- Poster
- Directed by: Max Newsom
- Written by: Max Newsom
- Produced by: Will Randall-Coath Dankuro Shinma Max Newsom
- Starring: Kristin Sophusdottir Helena Mattsson Tom Maden Atli Oskar Fjalarsson Judd Nelson
- Release date: September 10, 2021;
- Running time: 90 minutes
- Country: United Kingdom
- Language: English

= Iceland Is Best =

Iceland Is Best is a 2021 British drama film written and directed by Max Newsom and starring Kristin Sophusdottir, Helena Mattsson, Tom Maden, Atli Oskar Fjalarsson and Judd Nelson.

==Plot==
Sigga lives in a small village in rural Iceland. She wants to emigrate to California, but those around her want her to stay. She gets money for an airfare from her grandfather, and heads off in a van driven by one of her friends, accompanied by other friends. Along the way, they meet a handsome American. He steals Sigga's bag, so she has to go to a party to retrieve her bag. After further misadventures, they end up back home. Sigga's father realises she is determined to leave, so he drives her to the airport instead.

==Cast==
- Judd Nelson as Mr.

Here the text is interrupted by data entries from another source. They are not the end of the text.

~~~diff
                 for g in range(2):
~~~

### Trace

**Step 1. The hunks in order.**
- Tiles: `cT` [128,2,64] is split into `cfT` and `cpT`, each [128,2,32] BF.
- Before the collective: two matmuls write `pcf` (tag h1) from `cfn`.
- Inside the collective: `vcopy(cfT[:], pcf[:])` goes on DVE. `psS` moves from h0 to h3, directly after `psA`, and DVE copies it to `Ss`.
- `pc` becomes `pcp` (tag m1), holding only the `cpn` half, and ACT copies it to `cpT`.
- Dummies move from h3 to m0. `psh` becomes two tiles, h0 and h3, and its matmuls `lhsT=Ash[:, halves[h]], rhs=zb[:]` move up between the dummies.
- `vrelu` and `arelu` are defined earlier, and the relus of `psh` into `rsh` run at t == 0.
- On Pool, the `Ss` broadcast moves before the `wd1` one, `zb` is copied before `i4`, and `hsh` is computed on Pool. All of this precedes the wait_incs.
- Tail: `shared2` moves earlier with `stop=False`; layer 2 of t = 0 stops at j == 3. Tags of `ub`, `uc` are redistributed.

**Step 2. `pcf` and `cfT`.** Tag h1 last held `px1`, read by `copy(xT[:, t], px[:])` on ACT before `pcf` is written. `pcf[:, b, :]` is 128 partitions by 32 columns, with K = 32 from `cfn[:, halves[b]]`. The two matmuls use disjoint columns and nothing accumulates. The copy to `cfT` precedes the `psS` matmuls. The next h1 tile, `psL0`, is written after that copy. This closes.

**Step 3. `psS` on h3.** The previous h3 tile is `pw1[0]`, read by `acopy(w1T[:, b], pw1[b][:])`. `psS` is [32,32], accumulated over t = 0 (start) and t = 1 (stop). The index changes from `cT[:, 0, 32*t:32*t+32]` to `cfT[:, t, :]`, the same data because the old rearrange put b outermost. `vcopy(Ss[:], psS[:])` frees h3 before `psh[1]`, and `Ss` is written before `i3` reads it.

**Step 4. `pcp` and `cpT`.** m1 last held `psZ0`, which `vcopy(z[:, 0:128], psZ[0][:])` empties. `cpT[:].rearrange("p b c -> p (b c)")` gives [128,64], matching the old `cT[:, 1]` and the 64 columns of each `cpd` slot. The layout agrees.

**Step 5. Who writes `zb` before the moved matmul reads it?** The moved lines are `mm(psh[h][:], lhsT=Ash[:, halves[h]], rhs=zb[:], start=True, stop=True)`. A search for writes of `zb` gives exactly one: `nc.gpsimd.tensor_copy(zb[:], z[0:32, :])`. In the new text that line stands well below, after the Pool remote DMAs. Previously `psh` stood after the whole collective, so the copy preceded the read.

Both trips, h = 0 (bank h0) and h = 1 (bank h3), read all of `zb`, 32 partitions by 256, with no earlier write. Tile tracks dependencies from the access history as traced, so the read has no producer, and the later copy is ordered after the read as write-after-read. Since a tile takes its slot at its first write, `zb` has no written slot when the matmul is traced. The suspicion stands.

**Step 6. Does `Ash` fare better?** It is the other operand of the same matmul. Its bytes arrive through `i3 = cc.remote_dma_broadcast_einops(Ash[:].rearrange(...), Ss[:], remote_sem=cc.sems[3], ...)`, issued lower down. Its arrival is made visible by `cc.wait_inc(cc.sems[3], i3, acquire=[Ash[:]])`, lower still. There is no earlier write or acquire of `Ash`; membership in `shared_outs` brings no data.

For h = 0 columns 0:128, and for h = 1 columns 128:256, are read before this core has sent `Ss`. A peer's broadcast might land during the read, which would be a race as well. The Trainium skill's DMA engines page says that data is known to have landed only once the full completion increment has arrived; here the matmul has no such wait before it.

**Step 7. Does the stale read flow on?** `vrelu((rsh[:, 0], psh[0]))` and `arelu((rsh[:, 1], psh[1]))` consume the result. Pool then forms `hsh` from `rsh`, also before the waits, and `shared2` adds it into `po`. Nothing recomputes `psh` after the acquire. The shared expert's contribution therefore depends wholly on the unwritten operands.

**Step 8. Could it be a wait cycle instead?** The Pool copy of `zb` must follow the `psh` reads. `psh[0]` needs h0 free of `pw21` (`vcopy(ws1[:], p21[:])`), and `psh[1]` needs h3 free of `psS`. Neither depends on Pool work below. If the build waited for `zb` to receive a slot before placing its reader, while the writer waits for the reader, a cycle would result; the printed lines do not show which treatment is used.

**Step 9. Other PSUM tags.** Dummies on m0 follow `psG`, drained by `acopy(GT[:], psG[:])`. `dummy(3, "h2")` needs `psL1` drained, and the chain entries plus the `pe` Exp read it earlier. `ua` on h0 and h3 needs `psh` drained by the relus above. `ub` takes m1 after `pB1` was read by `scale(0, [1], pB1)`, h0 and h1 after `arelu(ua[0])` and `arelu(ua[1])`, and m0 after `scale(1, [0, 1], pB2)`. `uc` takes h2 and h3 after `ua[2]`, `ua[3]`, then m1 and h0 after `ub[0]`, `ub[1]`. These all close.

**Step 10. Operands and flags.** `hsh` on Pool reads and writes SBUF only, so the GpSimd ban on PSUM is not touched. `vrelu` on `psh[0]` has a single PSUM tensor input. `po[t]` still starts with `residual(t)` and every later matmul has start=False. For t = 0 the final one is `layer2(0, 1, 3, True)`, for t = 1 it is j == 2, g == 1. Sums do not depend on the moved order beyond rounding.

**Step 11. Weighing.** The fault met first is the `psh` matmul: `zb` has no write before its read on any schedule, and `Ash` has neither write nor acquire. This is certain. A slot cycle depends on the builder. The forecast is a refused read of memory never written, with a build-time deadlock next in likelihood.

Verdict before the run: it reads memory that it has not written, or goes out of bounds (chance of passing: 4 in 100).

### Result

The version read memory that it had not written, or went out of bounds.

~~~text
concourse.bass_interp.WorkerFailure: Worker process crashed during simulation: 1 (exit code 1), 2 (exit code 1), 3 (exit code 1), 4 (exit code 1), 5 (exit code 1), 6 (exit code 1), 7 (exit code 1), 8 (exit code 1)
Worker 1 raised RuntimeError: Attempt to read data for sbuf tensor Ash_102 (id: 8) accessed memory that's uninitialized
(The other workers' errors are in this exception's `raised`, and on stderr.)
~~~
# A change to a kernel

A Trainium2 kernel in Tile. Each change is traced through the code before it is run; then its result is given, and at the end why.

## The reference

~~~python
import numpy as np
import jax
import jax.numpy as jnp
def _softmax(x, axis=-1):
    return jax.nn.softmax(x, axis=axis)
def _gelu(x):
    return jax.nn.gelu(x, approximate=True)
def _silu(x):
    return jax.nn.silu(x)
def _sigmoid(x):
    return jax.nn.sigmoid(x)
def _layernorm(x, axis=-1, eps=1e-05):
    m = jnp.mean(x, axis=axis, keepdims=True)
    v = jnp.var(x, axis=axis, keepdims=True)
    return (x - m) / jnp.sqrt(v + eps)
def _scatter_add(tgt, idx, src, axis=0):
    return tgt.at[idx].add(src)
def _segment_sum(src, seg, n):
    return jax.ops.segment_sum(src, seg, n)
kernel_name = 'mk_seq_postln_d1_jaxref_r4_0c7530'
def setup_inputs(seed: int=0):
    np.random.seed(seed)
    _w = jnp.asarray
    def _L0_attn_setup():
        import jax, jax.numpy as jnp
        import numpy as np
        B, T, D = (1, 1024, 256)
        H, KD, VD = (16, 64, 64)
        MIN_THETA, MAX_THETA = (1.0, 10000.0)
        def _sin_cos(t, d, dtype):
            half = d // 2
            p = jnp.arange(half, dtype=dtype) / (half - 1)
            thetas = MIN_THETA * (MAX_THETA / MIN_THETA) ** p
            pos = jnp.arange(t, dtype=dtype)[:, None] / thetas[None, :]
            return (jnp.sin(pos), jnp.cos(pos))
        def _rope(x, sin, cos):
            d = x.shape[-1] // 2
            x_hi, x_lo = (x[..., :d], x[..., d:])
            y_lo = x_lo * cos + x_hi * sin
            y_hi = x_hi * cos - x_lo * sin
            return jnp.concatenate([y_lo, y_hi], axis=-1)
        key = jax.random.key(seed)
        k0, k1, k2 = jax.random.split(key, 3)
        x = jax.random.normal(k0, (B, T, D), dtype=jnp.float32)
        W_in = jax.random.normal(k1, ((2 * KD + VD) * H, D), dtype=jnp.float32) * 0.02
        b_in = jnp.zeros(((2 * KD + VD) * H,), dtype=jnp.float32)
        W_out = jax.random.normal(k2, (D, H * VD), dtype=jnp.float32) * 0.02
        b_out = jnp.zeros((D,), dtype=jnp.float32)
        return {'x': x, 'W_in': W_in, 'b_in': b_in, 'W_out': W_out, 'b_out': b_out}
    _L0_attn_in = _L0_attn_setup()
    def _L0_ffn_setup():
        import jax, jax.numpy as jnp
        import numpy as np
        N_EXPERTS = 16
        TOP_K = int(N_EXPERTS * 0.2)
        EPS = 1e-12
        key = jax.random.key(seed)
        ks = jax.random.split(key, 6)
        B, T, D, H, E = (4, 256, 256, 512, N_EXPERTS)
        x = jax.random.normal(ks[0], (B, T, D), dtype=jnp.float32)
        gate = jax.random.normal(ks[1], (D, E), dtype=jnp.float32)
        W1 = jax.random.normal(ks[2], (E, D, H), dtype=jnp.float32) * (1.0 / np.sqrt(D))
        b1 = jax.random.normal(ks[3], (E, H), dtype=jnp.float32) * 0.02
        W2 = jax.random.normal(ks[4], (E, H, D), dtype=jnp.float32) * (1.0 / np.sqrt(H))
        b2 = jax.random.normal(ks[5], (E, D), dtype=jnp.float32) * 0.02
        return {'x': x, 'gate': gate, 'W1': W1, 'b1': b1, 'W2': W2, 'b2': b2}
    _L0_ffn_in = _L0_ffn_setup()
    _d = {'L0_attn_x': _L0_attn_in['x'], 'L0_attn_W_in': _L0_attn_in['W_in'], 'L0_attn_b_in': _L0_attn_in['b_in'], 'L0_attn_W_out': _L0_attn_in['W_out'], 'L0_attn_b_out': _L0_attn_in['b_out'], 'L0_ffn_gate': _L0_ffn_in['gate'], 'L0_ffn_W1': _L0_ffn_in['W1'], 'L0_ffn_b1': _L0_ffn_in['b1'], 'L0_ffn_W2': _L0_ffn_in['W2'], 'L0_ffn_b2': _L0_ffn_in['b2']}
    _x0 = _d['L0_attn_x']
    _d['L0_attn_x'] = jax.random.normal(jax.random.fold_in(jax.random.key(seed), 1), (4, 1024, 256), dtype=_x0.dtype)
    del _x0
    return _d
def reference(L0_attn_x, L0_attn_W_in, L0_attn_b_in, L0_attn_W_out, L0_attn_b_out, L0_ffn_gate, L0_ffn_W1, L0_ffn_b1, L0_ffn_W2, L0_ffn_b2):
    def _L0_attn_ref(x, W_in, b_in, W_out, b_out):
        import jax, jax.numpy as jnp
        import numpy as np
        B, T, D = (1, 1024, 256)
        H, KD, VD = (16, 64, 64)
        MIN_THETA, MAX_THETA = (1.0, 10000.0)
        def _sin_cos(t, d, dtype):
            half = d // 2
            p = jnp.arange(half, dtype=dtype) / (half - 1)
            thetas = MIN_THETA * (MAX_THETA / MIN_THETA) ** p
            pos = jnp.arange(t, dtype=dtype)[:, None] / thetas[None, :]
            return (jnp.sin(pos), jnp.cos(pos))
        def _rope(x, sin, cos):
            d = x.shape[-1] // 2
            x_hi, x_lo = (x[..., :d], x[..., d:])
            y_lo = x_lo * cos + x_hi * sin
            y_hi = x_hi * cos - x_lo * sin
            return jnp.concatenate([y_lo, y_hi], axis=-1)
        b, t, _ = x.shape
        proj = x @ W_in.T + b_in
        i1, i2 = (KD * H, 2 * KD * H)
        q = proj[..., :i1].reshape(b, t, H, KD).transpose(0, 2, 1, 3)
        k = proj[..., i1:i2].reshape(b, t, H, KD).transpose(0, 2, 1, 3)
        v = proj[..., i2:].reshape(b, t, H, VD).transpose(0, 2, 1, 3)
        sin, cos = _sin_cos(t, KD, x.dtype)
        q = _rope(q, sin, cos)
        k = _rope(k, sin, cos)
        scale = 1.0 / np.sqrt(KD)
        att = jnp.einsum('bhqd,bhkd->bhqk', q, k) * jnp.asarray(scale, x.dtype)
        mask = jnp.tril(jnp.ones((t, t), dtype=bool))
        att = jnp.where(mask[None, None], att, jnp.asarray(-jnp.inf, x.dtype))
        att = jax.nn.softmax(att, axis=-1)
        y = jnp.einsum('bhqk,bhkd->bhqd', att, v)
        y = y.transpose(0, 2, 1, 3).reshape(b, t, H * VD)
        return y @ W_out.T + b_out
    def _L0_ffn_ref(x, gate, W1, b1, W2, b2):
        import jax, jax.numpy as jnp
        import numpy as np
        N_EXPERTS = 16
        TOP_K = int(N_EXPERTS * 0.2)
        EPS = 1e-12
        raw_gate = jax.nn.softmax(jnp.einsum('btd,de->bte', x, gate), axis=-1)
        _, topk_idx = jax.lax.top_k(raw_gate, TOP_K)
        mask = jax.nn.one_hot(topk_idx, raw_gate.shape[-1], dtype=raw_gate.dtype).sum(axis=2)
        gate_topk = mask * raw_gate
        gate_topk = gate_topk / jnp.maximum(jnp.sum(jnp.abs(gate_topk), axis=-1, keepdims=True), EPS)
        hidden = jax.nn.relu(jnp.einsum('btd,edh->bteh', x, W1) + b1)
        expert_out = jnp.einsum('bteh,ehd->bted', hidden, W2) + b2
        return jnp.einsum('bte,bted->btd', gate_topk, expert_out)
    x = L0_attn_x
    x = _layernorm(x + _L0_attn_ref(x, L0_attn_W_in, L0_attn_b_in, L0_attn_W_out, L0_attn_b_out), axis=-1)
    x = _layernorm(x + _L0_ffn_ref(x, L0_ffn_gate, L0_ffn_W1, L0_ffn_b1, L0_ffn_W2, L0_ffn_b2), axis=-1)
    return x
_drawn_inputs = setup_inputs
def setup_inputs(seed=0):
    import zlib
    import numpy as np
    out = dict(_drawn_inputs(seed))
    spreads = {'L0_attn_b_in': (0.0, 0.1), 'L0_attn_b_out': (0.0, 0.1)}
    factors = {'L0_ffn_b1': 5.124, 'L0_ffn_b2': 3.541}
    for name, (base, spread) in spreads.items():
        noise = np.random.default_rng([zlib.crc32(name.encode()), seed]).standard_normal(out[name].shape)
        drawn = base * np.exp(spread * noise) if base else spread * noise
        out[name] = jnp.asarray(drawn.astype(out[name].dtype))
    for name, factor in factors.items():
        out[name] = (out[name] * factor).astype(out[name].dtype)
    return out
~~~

Sondquist
- Kristin Sophusdottir as Sigga
- Tom Maden as Nikki
- Helena Mattsson as Carla
- Tom Prior as Jack
- Alfrun Laufeyjardottir as Kata
- Atli Oskar Fjalarsson as Gunni
- Mikael Kaaber as Benni
- Jasmin Dufa Pitt as Pia
- Stefan Hallur Stefansson as Bjorn
- Arnar Jónsson as Grandfather
- Ragnheidur Steindorsdottir as Grandmother

==Release==
The film was released in the United Kingdom on 10 September 2021.

==Reception==
Phuong Le of The Guardian awarded the film two stars out of five.

Rich Cline of Shadows on the Wall awarded the film three stars out of five.